Ya, janji itu. Janjinya untuk membawa ke sana. Bersenang-senang, merayakan kemenangan kecil kami. Melihat senja dan matahari secara bersama-sama, seperti perkataan manisnya. Ya, janjinya.
Janji yang kukira akan ditepati, mengingat dia adalah orang konsisten dan tidak akan pernah ingkar janji. Ya, dia. Dia penyebab semua ini bukan? Dialah yang pertama kali mengajak kami ke sana.
Tapi, dia berbohong.
Ingkar janji.
Dan, lihatlah! Dia sama sekali tidak datang bukan? Aku terisak lagi, menjerit perlahan. Apakah Acel baik-baik saja?
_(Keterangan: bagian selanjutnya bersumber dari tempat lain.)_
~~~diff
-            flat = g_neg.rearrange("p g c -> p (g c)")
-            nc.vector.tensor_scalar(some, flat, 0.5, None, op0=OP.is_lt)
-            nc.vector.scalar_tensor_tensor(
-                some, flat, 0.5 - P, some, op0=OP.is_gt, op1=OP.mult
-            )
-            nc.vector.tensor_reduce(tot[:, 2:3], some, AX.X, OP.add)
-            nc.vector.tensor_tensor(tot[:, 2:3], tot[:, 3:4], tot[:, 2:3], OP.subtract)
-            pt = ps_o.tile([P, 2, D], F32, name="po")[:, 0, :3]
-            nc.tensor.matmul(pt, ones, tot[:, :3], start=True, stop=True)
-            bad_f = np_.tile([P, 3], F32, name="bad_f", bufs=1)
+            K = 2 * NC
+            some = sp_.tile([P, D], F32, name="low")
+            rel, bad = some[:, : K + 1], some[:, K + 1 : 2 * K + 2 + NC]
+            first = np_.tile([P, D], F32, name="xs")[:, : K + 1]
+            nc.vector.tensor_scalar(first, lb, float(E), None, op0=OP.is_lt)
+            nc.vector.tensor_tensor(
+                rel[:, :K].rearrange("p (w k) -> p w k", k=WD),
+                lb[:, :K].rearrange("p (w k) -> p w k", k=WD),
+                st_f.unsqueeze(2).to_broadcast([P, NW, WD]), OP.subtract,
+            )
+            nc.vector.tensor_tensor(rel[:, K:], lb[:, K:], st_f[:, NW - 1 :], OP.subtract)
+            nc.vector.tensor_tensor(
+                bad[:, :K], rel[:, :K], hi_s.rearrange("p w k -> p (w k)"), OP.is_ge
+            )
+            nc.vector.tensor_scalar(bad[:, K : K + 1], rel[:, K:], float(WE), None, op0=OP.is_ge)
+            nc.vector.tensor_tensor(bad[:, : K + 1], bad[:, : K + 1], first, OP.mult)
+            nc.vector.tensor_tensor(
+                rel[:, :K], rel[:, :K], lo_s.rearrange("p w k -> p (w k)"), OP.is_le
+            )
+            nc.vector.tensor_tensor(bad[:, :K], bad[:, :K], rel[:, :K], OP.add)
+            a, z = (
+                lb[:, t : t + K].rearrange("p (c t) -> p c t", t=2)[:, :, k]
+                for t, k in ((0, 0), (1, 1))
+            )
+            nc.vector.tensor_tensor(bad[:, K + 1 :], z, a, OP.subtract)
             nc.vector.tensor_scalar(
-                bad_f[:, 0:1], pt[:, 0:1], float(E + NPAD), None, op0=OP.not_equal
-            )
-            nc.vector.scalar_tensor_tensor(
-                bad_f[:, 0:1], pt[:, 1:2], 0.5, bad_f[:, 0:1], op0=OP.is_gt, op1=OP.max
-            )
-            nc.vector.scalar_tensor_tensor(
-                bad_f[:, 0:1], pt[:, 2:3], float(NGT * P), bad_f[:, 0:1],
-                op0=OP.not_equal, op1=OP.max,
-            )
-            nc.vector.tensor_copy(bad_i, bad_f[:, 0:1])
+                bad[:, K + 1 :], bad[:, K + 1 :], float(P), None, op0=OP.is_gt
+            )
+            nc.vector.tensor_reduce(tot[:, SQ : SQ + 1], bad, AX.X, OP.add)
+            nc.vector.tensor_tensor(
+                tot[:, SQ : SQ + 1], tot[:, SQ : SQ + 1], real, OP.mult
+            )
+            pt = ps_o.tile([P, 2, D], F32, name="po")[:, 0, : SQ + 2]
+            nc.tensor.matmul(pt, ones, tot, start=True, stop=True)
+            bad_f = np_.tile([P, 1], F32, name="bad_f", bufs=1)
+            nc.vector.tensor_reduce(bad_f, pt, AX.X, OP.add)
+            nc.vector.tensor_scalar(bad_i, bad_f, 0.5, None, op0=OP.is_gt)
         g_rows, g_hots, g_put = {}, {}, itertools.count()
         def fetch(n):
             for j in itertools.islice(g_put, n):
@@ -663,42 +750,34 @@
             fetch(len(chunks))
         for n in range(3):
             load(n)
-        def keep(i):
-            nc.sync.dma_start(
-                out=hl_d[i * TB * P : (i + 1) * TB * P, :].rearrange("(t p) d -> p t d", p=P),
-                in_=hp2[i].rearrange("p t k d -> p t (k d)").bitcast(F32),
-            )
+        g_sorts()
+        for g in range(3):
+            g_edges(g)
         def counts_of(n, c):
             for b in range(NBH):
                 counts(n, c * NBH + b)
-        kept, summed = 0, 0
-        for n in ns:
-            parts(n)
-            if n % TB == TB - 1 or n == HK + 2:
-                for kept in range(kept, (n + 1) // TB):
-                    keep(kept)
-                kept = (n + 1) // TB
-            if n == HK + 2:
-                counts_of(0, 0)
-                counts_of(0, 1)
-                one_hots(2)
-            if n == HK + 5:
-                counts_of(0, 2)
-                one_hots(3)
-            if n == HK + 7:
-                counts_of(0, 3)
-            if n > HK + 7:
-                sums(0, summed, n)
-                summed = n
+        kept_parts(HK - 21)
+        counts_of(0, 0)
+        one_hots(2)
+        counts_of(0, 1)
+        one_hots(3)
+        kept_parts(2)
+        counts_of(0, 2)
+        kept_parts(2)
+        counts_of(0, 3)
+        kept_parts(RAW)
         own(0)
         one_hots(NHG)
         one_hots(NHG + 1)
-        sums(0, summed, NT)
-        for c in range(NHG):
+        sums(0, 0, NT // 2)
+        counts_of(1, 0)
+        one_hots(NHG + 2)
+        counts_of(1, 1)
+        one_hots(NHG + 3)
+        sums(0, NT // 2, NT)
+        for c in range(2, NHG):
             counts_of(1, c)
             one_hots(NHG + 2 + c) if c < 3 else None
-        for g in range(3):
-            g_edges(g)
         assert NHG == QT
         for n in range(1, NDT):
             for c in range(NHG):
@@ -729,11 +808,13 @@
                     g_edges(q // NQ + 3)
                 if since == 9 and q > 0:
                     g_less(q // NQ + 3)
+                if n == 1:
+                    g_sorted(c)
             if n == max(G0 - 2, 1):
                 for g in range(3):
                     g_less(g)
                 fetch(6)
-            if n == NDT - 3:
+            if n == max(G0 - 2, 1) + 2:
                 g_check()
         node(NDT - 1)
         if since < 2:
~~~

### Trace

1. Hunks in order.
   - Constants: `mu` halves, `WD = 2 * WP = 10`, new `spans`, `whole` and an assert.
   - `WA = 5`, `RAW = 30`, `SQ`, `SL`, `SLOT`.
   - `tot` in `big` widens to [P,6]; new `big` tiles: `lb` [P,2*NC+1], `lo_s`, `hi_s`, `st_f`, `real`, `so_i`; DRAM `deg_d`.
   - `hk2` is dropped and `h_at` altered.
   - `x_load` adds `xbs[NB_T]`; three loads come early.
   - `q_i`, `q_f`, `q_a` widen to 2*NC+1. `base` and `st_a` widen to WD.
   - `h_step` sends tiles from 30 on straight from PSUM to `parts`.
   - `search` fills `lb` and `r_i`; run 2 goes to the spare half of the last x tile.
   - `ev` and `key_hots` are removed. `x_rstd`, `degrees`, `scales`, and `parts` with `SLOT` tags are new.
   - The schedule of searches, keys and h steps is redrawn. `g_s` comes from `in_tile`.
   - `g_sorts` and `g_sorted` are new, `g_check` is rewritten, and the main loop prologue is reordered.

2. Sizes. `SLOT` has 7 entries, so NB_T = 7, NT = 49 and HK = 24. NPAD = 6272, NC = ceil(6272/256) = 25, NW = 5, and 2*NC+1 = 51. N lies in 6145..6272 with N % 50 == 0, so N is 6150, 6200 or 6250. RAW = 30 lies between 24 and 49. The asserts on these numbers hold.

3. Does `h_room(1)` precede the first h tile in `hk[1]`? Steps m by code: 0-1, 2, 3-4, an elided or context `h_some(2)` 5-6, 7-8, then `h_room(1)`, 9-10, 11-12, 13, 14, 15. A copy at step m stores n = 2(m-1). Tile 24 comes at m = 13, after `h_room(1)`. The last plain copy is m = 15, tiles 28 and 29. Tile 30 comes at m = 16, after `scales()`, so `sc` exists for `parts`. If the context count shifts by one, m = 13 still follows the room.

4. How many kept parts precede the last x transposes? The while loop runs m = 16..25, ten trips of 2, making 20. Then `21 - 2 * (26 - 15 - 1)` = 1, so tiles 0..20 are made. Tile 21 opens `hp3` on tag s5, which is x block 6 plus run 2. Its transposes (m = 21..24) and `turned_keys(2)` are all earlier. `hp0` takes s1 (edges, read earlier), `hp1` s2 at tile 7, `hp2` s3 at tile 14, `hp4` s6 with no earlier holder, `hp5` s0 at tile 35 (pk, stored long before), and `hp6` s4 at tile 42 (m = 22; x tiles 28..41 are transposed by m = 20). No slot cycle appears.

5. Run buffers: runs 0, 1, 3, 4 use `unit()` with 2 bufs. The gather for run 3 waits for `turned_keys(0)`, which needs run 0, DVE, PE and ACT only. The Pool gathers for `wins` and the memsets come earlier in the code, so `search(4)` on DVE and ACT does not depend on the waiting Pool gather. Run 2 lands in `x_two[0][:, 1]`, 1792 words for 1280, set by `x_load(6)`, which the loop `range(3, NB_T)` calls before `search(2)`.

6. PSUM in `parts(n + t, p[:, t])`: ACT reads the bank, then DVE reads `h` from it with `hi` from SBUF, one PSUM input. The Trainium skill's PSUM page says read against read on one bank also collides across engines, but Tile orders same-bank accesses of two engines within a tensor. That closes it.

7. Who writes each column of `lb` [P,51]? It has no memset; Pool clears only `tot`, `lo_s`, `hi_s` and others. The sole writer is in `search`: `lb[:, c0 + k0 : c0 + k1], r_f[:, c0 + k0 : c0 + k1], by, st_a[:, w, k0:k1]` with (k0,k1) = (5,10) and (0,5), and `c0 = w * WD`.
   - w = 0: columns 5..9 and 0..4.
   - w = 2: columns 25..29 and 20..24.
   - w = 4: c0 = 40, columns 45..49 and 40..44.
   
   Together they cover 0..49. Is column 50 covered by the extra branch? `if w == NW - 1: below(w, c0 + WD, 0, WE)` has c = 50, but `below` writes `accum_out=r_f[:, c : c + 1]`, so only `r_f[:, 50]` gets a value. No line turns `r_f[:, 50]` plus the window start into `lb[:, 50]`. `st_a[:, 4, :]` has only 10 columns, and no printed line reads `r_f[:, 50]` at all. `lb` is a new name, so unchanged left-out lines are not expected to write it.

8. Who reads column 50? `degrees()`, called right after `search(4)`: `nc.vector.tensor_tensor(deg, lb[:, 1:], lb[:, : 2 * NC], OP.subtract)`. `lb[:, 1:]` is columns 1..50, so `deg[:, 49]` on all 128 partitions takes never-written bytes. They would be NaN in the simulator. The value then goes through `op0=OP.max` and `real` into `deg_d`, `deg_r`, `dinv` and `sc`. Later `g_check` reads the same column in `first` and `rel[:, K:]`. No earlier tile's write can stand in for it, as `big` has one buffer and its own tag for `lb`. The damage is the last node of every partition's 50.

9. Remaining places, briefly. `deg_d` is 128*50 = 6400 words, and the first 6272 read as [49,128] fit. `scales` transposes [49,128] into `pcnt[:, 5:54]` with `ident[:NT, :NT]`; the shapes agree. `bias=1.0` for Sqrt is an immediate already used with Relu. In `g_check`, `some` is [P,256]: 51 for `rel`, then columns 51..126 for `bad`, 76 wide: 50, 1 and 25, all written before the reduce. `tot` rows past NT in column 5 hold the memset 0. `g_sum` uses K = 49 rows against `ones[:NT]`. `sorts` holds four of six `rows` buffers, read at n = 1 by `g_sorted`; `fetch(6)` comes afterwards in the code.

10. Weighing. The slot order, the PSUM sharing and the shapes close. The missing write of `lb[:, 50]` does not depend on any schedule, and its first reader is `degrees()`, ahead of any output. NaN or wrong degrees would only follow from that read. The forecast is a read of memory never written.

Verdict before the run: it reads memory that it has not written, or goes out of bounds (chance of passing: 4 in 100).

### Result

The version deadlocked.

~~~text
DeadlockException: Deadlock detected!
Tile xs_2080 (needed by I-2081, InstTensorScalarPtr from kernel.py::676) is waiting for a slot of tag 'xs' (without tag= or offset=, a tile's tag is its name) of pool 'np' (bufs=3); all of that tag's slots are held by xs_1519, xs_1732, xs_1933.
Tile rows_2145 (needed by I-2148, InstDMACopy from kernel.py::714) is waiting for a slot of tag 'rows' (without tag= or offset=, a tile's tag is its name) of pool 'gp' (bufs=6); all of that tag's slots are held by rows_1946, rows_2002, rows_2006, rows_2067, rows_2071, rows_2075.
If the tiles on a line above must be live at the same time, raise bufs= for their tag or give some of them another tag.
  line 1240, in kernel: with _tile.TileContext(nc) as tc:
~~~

Di mana Acel sekarang? Aku yakin sekali, Acel tidak akan dilukai, entah apapun alasannya.
Pintu terbuka perlahan. Sedikitpun, kepalaku tidak terangkat. Tetap terisak memikirkan bagaimana keadaan Acel. Menyalahkan diriku sendiri. Aku memang tidak akan pernah pantas menjadi seorang guru. Aku adalah guru terburuk yang tidak bisa melindungi anaknya sendiri. Akulah, guru yang terlalu yakin atas perkataan seseorang. Akulah, akulah yang salah, karena tidak mempunyai rencana lain untuk menyelamatkannya.
Aku mulai menjambak rambutku sendiri. Menangis terisak. Kenapa aku begitu bodoh?
Tangan yang lembut memegang erat tanganku, melepas perlahan jambakanku. Perlahan, kutatap siapa orang itu—yang sebenarnya aku tahu, saking hapalnya dengan derap langkahnya.
Matanya sayu menatapku. Berkaca-kaca. Aku tidak bisa menghentikan sedikitpun isakanku.
“Damay,” sapanya lembut.
Aku menunduk. Tetap terisak. Dia semakin menggenggam tanganku erat.
“Damay?”
Tangisanku semakin keras. Menatap tajam balik padanya. Saat ini, amarah mengendalikanku. Ingin rasanya aku membentaknya.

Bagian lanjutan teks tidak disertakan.